Размер шрифта
-
+

Старые фотографии - стр. 34


Станица Марьевка. Восьмой класс

Николай Крюков второй слева. 1935 год.

В этом году я впервые сбежал из дома

Я хотел увидеть море.


Надо ли прощаться с мамкой Дуней?

Если ты сбегаешь на море навсегда – прощаться не надо.

Ты же не навсегда прощаешься.

Надо просто собрать в мешок вещички. В заплечный мешок.

С мешком – проворнее, надежнее; с мешком не заберут, мешок – он же серый, нищий. Заберут – как раз с чемоданом: подумают, украл.

А надо не привлекать внимание. Надо – тихо, скромно, забиться в общем вагоне в уголок. Или даже под лавку.


Стукнула дверь. Колька воровато кинул мешок за комод. Он уже успел положить туда перочинный нож, мешочек с сахаром, баночку с солью, сухари и ржаной кирпич.

Одежку не успел положить.

Ну ничего; мать сейчас повертится в избе и уйдет, у нее на дворе со скотиной работы много.

Голодомор не все переплыли. Брат Васька умер. А брат Серенька и сестра Зойка – выжили, а все как раз думали – Зойка помрет, такая слабенькая была, совсем в щепочку превратилась.

А сейчас откормились все, отъелись. Евдокия Семеновна скотину завела. Ей – колхоз разрешил: как многодетной матери. Спасибо колхозу.

Евдокия подозрительно глянула на Кольку.

– Шо робишь? Шо гляделки вылупил? К дружкам побег? Ой, батькина судьбина ждет… Ой, сопьесси…

– Мама, я ж не пьяница какой. Я ж пацан еще. Ну что ты.

Колька правильно, хорошо говорил по-русски, хоть и учился в украинской школе. Украинский ему давался с трудом, а вот русский шел как по маслу.

Евдокия тяжело вздохнула.

– А шо видок такой, будто б слямзил со стола шо-то? Не слямзил?

– Не слямзил. Мам, ну будет. Все мирово.

Колька поднял большой палец.

– Мирово-то мирово, ― мать зыркнула на дверь, подошла и крепко прикрыла ее, ― а вон у нас напротив, на той стороне, у Шевченок отца забрали. Ночью. И к нам жду. Иван Иванычу уж узелок сготовила.

«Узелок. Отцу – узелок. А я! Куда ж я мчусь?! На море, видишь ли, захотел, аж мочи нет!»

– Какой… узелок?

– Да шо ты хлупеньким притворяшься, сыночек… ― Мать утерла лицо ладонью. ― Берут же! Берут! Денно и нощно! Увозят! А куда – не говорят… И с концами людыны пропадають. С концами…

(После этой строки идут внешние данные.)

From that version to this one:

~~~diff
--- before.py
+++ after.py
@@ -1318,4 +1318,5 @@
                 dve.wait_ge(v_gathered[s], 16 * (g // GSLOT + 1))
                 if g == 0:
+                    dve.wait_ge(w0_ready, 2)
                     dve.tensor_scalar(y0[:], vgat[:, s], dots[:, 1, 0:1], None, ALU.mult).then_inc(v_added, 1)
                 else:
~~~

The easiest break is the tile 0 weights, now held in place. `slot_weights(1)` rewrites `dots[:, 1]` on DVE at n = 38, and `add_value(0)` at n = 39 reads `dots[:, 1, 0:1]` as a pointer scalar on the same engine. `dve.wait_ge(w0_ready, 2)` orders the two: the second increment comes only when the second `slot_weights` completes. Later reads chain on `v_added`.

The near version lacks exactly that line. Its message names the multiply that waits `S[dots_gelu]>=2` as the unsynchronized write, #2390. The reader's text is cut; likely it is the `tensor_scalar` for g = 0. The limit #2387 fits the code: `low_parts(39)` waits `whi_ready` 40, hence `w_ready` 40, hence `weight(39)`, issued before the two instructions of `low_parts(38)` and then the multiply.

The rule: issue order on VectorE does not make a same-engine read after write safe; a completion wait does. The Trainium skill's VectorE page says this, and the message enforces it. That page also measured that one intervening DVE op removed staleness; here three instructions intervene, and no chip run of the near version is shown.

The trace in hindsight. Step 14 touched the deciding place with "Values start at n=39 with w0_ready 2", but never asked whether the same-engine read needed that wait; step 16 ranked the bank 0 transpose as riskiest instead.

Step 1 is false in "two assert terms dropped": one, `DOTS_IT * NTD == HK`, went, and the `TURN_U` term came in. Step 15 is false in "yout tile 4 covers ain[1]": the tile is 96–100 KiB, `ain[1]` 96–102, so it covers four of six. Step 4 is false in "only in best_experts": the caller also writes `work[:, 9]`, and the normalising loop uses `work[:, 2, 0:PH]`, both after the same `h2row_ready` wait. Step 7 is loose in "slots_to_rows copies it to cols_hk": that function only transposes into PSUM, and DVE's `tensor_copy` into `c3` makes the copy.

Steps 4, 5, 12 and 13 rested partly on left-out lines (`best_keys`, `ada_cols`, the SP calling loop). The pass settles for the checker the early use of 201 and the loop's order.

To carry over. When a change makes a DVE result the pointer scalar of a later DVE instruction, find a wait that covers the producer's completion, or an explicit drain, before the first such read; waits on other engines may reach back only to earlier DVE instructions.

Евдокия еще обозрела избу. Все на местах. Потрепала сынка по русому чубу. Большой какой. И как светло улыбается! И скулы широкие, и глаза широко расставлены, как у бычка, и нос широкий, лопатой; это в нее, в Дуньку. У Ивана носяра тонкий, длинный, лисий. Вот Зойка – вся в батю: принцессочка, актрисулька.

– Ну, валяй. Я до коровы пийшла. А ты Женьку выпасешь?

Женька – коза. Раздоенная уже, вымечко черное, мохнатое. Молоко пахнет отвратно, прелым сеном и мокрой шерстью, но мать насильно пить заставляет, кричит: «Полезность! Вы шо, опять голодуху хотите?! Не повмирали бо усе?!»

– Выпасу.

«Вот и повод уйти. Улизнуть. Женька сама домой дорогу найдет. Если за мной не побежит на станцию».

Чувствовал себя – предателем.

Худо, черно стало на душе.


Скакал, как конь, по насыпям и тропам. Перебирался через загражденья. Бросив Женьку пастись на краю оврага, понесся на станцию окольными путями – и коза не выследила чтобы, и чтоб знакомцы не приметили. Дворами крался. Переулками. «Будто вор, утекаю. Дрянь я, дрянь».

Ругал, костерил себя, а шел. Бежал.

Море, море маячило перед глазами, его серая, почему-то хмурая, дождливая ширь. Зеркальная рябь. Туман, и волны, и нос корабля то приподнимается, то опускается. Это называется килевая качка, он знает. Откуда?